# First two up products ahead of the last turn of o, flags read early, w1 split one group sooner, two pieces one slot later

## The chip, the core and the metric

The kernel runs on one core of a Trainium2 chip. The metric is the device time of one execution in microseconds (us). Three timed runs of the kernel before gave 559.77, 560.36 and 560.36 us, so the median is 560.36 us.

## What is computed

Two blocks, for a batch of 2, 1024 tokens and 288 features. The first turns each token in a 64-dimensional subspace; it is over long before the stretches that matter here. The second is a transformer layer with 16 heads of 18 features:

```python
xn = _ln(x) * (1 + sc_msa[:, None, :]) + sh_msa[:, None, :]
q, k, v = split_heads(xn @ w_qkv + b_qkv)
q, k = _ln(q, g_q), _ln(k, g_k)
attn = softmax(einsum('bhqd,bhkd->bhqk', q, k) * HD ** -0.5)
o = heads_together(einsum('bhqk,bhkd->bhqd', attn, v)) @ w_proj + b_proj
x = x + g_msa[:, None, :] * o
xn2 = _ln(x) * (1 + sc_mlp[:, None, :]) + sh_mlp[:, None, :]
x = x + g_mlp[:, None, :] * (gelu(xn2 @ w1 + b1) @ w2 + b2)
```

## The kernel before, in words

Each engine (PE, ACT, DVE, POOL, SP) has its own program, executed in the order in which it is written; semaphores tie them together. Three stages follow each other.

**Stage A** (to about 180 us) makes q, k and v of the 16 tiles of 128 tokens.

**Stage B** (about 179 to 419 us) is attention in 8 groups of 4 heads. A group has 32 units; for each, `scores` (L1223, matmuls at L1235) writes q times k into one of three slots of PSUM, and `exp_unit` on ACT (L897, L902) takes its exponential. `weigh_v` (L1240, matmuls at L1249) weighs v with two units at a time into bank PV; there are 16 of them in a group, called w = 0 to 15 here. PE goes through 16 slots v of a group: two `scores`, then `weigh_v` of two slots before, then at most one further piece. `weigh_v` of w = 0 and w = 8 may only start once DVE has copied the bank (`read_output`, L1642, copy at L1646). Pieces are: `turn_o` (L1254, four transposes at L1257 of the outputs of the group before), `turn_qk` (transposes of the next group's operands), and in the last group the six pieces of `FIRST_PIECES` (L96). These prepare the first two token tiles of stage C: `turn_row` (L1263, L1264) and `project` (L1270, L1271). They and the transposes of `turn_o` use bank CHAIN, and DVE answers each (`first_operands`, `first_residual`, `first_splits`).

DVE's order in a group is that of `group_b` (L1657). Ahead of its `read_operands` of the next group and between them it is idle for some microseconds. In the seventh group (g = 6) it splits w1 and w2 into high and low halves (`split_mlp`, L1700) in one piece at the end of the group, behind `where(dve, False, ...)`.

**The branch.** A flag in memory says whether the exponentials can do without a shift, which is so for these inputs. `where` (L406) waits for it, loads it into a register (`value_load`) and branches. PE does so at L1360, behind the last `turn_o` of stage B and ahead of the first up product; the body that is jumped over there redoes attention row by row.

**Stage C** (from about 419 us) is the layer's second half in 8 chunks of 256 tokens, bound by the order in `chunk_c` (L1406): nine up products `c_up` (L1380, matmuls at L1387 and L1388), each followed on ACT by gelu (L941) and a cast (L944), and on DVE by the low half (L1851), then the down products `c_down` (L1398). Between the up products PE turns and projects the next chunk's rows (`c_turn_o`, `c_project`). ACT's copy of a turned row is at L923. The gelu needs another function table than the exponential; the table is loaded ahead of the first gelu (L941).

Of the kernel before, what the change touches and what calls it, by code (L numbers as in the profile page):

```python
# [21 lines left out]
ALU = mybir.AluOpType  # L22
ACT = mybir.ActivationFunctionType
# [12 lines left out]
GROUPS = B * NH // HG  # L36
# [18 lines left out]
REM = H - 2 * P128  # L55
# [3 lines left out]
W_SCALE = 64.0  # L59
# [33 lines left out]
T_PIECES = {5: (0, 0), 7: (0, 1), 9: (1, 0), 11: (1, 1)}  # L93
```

# # # # #

- [Directions]:
The line above containing "## The chip, the core and the metric", the line containing "of 128 tokens.", and every line between them are to be transcribed exactly; no other line is wanted.

- [Solution]:
## The chip, the core and the metric

The kernel runs on one core of a Trainium2 chip. The metric is the device time of one execution in microseconds (us). Three timed runs of the kernel before gave 559.77, 560.36 and 560.36 us, so the median is 560.36 us.

## What is computed

Two blocks, for a batch of 2, 1024 tokens and 288 features. The first turns each token in a 64-dimensional subspace; it is over long before the stretches that matter here. The second is a transformer layer with 16 heads of 18 features:

```python
xn = _ln(x) * (1 + sc_msa[:, None, :]) + sh_msa[:, None, :]
q, k, v = split_heads(xn @ w_qkv + b_qkv)
q, k = _ln(q, g_q), _ln(k, g_k)
attn = softmax(einsum('bhqd,bhkd->bhqk', q, k) * HD ** -0.5)
o = heads_together(einsum('bhqk,bhkd->bhqd', attn, v)) @ w_proj + b_proj
x = x + g_msa[:, None, :] * o
xn2 = _ln(x) * (1 + sc_mlp[:, None, :]) + sh_mlp[:, None, :]
x = x + g_mlp[:, None, :] * (gelu(xn2 @ w1 + b1) @ w2 + b2)
```

## The kernel before, in words

Each engine (PE, ACT, DVE, POOL, SP) has its own program, executed in the order in which it is written; semaphores tie them together. Three stages follow each other.

**Stage A** (to about 180 us) makes q, k and v of the 16 tiles of 128 tokens.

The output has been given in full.